☰ Table of contents
General practitioners are the primary medical care providers for older people in the community, including those living in residential aged care facilities (RACFs) . Residential aged care is an expanding and rewarding area of general practice. It offers GPs the opportunity to be at the forefront of new treatments and management practices and to make a difference to the quality of life of a patient group with complex medical needs. Providing high quality medical care for older persons living in RACFs requires a special set of knowledge, clinical skills, attitudes and practice arrangements.
This fourth edition of the Medical care of older persons in residential aged care facilities ('silver book') is primarily for use by GPs who are commencing, or already providing, care for patients in residential aged care. It recognises the multidisciplinary nature of care and may also be useful as a clinical or educational resource for:
- nurses and staff in RACFs in their work with GPs
- other health professionals who provide services to residents
- divisions of general practice that work collaboratively with GPs and residential aged care staff, and
- other regional, state and national support groups.

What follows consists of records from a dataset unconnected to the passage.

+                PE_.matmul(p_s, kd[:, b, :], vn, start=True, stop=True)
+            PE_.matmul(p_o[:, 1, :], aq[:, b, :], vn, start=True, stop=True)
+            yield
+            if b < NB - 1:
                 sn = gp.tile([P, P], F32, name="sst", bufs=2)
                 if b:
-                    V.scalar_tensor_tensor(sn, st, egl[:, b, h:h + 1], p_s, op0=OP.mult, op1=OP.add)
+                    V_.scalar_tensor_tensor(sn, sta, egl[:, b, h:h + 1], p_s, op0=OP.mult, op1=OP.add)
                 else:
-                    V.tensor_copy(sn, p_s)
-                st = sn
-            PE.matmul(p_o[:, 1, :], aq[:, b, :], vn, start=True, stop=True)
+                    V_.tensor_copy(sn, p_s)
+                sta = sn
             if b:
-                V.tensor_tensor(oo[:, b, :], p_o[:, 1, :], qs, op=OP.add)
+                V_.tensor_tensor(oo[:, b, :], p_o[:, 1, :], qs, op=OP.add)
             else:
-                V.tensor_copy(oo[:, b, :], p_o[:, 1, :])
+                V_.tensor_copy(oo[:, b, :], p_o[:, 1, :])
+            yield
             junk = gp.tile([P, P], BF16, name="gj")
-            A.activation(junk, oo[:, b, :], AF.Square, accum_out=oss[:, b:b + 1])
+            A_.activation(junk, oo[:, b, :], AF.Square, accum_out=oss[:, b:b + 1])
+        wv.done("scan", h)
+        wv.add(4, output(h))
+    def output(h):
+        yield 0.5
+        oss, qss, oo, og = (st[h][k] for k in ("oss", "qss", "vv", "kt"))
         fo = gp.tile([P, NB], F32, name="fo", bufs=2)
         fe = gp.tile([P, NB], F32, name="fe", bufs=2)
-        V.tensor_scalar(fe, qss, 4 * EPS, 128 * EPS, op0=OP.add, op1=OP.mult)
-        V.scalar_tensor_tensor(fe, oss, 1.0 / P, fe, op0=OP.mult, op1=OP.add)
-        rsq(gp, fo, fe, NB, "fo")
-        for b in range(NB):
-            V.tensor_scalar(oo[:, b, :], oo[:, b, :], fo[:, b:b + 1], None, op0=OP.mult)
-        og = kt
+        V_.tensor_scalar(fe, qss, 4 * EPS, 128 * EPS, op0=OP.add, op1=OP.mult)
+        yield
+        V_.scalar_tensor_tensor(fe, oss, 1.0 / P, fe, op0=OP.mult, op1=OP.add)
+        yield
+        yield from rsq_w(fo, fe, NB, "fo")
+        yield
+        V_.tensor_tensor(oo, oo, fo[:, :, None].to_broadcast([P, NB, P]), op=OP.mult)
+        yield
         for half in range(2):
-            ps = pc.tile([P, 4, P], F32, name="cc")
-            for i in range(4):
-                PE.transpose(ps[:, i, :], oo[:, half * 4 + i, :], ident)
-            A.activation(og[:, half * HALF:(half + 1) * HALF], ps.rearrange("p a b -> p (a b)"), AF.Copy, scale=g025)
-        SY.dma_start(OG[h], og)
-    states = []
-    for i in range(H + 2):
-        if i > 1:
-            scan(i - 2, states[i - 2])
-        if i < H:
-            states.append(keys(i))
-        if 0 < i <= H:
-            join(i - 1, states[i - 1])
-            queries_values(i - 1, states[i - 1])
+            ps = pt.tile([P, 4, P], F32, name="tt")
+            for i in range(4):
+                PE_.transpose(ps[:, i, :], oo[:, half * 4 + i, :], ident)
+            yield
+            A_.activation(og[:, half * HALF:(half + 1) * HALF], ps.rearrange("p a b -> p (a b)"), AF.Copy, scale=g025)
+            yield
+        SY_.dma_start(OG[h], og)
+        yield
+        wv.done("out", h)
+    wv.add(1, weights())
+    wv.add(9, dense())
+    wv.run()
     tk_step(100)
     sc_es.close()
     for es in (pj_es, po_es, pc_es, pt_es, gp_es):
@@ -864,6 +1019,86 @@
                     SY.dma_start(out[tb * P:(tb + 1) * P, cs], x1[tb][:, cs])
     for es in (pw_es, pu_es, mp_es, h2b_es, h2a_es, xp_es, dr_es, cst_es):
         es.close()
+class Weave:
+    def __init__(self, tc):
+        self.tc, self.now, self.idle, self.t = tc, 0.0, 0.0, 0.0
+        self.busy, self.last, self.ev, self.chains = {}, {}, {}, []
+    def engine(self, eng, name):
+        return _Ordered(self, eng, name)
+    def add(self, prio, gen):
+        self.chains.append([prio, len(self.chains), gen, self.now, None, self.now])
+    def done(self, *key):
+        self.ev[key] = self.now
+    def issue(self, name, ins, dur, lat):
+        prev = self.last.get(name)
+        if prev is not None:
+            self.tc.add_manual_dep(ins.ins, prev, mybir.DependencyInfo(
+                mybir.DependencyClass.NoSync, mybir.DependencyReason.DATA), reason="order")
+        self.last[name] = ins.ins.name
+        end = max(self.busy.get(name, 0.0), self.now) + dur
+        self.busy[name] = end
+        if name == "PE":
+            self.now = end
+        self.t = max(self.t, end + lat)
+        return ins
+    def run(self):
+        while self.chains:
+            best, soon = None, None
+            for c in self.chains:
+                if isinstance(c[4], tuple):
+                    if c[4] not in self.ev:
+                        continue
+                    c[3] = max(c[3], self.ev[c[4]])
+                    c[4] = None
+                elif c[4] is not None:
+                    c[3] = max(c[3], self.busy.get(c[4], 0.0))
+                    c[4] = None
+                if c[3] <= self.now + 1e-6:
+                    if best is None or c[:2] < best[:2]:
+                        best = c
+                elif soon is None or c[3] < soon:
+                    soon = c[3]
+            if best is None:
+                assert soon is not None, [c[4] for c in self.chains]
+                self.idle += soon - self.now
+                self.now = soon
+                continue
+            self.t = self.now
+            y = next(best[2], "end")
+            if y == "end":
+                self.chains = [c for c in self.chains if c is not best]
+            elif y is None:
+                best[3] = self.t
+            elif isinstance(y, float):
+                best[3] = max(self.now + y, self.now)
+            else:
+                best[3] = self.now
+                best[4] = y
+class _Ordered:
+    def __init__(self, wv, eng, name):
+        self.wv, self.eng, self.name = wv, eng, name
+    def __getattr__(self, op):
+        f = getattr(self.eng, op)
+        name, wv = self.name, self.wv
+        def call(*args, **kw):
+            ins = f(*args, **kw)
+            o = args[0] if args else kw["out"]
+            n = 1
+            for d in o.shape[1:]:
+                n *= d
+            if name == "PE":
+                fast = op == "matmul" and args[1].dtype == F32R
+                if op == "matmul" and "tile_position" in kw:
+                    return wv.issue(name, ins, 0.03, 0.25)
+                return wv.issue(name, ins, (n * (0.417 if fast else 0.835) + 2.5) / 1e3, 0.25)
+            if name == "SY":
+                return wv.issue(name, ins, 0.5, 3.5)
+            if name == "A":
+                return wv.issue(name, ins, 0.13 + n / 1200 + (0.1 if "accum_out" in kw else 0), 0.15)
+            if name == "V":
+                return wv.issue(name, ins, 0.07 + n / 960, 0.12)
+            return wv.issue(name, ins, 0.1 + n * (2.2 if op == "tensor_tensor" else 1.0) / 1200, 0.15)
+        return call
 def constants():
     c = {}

Section one presents principles and essential components of residents' care including comprehensive medical assessment, advance care planning, palliative and end of life care, and medication management. Section two discusses common clinical conditions. Section three offers additional resources including organisational and clinical tools.
Given that the focus is on medical care of people living in aged care facilities, the terms 'resident' and 'patient' have been used interchangeably. The resident centred approach acknowledges the important role that relatives, carers and legally appointed representatives play in the provision of medical care to residents, particularly as most older residents have some degree of cognitive impairment. Younger residents are also likely to benefit from the assessment and care processes presented in this edition of the 'silver book'.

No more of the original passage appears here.